Underwood’s plump face could wear three expressions—jovial, serious and funereal—which turned on and off according to
circumstances. Now was the time for serious. “What! A grave’s got to be dug. That’s too short notice.” He wanted me to think that digging a grave was all hand work, but I knew better.
“A closed casket, too. No viewing.”
“Are you crazy, Jase? Or is she?”
“That’s the way she wants it.”
“After all the work I did on him. I tell you he was a challenge, and I met it. He makes a comely corpse now, and no one to appreciate the pains I took.” His expression turned to funereal.
“That’s not all, Felix. She hasn’t much ready money. That’s what she told me, and I believe her. So go easy on the coffin.”
This was business and called for the serious look. “A rough pine box, huh, held together by shingle nails? She doesn’t want him put away proper?”
“I’d say in the neighborhood of four hundred dollars. No more.”
He heaved the sigh of the defeated. “Every day people are killing me.”
“Killing each other is more on the mark.”
“That’s not to say I like it. What else?”
“I told her you would send a car out to the ranch to get her and take her back.”
“That’s part of our service, but you’re damn free with your promises. Look, Jase, don’t let this officer business go to your head. It’s done enough already. You used to be a baseball pitcher with a good arm and one hell of a lot of promise. Then what? You got your hand banged up playing cop.”
“That was a good time ago, and the hand’s healed, but I’ve changed ambitions.”
“Sandy Koufax for J. Edgar Hoover. That’s what I call comin’ down.”

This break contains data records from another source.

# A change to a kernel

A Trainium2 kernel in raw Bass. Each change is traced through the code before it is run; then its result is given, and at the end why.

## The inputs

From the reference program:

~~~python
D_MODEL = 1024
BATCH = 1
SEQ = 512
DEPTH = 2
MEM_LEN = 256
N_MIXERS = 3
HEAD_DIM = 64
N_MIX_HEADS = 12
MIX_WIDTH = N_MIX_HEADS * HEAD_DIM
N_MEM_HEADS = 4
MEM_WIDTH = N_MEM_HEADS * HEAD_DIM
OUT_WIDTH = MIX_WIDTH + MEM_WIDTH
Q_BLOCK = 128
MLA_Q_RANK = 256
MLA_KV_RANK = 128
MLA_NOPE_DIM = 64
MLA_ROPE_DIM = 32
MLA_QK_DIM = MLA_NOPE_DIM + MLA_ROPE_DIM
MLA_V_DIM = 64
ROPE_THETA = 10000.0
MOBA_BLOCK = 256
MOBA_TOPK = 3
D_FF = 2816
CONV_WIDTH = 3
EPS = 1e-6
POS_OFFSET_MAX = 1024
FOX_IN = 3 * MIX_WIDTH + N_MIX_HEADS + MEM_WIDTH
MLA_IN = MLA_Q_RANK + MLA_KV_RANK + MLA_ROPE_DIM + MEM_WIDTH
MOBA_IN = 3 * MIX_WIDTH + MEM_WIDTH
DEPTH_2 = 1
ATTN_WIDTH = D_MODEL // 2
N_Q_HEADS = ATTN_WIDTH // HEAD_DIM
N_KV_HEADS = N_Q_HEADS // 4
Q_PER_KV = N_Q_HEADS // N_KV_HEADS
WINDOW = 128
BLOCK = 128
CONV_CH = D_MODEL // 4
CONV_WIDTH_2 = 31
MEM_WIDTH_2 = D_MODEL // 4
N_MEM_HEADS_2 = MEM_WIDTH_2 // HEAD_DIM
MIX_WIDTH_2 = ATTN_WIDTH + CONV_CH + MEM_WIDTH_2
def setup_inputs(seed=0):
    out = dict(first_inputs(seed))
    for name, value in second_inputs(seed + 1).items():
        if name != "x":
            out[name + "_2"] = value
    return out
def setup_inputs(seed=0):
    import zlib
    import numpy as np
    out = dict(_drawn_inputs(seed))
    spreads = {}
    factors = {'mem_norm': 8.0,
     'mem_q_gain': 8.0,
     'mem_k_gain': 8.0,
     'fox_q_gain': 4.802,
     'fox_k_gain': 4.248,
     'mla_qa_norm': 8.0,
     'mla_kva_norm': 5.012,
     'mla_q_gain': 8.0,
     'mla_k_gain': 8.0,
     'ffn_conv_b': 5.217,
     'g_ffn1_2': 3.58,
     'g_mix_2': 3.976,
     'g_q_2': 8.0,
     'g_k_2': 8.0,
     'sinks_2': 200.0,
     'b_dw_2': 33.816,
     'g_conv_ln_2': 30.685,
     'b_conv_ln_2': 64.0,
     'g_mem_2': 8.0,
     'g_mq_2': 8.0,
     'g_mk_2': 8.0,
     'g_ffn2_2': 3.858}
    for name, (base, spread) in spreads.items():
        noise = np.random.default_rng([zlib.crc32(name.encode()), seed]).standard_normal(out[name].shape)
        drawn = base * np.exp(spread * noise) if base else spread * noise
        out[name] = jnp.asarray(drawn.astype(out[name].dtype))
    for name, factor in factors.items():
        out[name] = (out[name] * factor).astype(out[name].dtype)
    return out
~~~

“That’s spilt milk, Felix. Now about the funeral, there’s one other thing. You got a preacher on tap?”
“Oh, sure. They come out of a spigot. Pull the handle, that’s all, and here’s one clerical—dressed with a Bible in his hands.”
“All right. Can you engage a minister?”
“That costs, too. Preachers got to live just like you and I.”

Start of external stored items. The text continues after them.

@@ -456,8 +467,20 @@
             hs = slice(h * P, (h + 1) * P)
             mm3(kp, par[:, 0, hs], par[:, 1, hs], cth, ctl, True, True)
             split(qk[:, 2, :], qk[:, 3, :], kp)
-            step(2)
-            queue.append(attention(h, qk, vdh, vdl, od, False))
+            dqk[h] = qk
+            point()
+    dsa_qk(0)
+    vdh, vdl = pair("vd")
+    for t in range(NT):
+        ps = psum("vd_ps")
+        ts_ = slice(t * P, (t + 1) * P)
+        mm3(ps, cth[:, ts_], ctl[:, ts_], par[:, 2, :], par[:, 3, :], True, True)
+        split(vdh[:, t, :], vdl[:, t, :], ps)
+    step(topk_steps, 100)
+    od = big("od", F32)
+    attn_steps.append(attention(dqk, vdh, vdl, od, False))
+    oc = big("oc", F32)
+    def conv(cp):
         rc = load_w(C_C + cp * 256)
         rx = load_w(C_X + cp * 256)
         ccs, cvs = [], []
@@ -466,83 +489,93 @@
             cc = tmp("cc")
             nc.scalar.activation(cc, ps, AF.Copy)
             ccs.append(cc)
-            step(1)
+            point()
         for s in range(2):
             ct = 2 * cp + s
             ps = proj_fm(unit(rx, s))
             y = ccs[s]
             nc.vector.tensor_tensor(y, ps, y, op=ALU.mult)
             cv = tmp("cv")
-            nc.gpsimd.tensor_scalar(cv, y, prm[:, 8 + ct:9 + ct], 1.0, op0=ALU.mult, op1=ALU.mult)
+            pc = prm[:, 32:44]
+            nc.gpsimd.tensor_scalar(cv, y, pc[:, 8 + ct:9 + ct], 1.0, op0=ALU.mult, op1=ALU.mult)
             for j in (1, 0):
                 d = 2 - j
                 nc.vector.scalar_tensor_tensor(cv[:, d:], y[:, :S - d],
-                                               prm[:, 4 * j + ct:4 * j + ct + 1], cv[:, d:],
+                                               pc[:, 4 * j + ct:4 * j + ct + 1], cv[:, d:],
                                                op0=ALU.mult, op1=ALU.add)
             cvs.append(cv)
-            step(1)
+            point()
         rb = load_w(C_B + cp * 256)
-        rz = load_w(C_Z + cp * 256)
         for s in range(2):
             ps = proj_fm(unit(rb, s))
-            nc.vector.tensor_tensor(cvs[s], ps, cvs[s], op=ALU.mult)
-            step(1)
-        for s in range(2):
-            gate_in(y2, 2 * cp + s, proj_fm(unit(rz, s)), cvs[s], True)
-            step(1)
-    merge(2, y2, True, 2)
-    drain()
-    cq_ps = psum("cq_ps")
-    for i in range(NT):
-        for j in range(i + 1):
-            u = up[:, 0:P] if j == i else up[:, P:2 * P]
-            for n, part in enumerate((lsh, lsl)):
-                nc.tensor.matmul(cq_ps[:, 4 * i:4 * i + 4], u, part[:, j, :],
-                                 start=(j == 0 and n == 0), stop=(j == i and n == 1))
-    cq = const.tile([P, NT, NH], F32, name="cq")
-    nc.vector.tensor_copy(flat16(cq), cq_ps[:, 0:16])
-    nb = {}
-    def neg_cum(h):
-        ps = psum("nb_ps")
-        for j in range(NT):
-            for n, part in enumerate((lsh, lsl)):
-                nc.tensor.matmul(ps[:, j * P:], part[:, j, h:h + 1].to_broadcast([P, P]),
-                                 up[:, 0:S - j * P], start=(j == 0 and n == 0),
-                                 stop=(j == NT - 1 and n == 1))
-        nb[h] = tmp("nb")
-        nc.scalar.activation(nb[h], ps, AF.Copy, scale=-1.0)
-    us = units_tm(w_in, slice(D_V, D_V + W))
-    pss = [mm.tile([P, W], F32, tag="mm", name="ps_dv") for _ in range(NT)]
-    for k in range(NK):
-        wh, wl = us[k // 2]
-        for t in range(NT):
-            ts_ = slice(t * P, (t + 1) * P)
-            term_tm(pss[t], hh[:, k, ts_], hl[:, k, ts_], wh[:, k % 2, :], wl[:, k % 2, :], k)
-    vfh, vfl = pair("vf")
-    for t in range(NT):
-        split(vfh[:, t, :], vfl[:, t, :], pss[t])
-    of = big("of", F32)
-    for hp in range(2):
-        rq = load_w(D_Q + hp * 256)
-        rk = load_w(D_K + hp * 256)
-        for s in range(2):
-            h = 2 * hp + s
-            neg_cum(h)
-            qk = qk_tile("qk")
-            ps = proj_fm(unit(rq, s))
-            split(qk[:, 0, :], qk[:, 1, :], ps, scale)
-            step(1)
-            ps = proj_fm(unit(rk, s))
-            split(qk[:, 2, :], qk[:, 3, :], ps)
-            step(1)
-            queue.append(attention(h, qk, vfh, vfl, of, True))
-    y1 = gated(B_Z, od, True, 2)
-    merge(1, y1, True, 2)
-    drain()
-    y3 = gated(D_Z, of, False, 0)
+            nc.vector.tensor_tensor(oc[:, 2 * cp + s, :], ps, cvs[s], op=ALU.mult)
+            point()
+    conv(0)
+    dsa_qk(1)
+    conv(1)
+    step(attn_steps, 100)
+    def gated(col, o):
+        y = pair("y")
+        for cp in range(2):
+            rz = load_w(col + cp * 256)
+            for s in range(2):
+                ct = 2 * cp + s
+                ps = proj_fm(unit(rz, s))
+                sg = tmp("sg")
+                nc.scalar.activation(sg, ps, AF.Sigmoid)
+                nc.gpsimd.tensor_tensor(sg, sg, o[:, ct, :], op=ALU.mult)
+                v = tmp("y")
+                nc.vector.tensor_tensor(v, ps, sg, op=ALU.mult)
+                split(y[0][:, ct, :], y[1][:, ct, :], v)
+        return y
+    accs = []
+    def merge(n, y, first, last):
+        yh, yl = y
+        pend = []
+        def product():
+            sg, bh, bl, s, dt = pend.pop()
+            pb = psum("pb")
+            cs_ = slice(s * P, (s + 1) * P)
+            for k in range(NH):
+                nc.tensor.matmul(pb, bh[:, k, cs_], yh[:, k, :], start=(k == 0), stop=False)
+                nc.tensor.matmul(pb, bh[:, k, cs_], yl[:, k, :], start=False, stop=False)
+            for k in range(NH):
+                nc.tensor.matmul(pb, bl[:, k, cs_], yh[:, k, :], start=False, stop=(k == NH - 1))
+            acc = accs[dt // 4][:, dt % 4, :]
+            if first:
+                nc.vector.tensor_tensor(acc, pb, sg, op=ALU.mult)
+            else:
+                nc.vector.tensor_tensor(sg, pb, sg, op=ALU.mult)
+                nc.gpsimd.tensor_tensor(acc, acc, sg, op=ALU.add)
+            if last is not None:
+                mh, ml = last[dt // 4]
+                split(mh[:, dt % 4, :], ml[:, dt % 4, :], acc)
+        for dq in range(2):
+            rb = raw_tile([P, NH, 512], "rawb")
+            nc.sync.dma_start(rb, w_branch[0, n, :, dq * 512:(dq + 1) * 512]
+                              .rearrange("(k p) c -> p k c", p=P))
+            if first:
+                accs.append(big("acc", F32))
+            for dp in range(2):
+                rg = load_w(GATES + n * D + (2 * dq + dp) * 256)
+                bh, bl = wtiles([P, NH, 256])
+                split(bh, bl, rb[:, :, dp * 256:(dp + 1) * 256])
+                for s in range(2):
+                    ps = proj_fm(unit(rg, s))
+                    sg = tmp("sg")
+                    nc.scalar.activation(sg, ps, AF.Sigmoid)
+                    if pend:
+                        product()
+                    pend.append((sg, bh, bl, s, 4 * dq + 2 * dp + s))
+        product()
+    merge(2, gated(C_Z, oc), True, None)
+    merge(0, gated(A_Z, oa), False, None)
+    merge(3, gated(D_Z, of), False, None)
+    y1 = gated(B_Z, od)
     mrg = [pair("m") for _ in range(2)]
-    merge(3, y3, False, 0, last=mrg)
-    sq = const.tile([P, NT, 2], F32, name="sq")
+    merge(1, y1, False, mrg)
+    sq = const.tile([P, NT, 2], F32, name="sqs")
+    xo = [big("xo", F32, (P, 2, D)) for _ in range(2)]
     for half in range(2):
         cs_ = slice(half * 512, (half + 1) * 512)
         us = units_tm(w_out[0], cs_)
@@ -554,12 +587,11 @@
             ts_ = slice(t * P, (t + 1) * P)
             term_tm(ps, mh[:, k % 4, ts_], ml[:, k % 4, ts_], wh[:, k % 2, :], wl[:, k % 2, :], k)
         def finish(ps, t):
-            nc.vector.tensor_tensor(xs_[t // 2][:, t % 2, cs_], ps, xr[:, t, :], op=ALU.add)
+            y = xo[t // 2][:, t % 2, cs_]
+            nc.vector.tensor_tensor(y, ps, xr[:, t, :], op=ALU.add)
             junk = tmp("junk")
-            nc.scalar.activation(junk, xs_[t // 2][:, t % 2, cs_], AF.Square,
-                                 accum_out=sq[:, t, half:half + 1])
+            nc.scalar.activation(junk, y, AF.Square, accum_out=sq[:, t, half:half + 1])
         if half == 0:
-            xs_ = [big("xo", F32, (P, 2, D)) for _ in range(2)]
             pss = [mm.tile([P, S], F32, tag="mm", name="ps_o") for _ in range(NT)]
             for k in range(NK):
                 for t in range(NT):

“Isn’t the fee included in your services?”
Instead of answering, he asked, “What denomination?”
“I would say a preacher, not a priest.”
“Cases like this, I usually go Methodist or Lutheran.”
“Good enough. Mrs. Cleaver isn’t particular.”
“She sure isn’t,” he said, probably thinking of the cheap casket. He got up, turning jovial now that our business was done. “I’ll take care of things, Jase. Just leave it to your old Uncle Felix.” He patted my shoulder as I took my leave.
On the way to the Bar Star I stopped off at the public telephone booth and called Anita. Same story. Grandfather maybe a little bit better but needing almost constant attention. Not a good time for me to come calling.
Francis Fournier was in the saloon, along with eight or ten others. When I had cut him out of the bunch and said I wanted to talk to him, he said, “This is no good place for talk. A quiet coffee, huh?” He had a swarthy skin and a desperado’s mustache at odds with his fundamental good humor.
We crossed the street to the Commercial Cafe, which wasn’t busy at this hour, and sat at a table. After we had ordered and been served coffee, I said, “It’s about the shooting of Chuck Cleaver.”
“Sure. I guessed so. A bad thing, that.”
“Mr. Charleston thinks one of you wolf hunters could have shot him by accident.”
“Not so.”
“What’s not so?”
“Mr. Charleston, he is a smart man. He don’t think that.”
“He said it was a possibility.”
“I heard him. You know so. A good trick, that’s what he played. I take my hat off.” Speaking, he tipped his old hat.
“Trick?” I asked.
“We were hot in the head. All of us. Me, too. There in the Bar Star. A fool thing we thought we do, to scare off the strip miners. Guilty? Not guilty? Who knows?”
He took a drink of coffee and wiped his mustache with a knuckle. “So we voted for a war party. Then comes your smart sheriff and says maybe a wolf hunter shot Cleaver. Them who hadn’t hunted thought maybe so. He gave them to think. Us, too, us hot-heads. The party fizzled out. I said it was a smart trick.”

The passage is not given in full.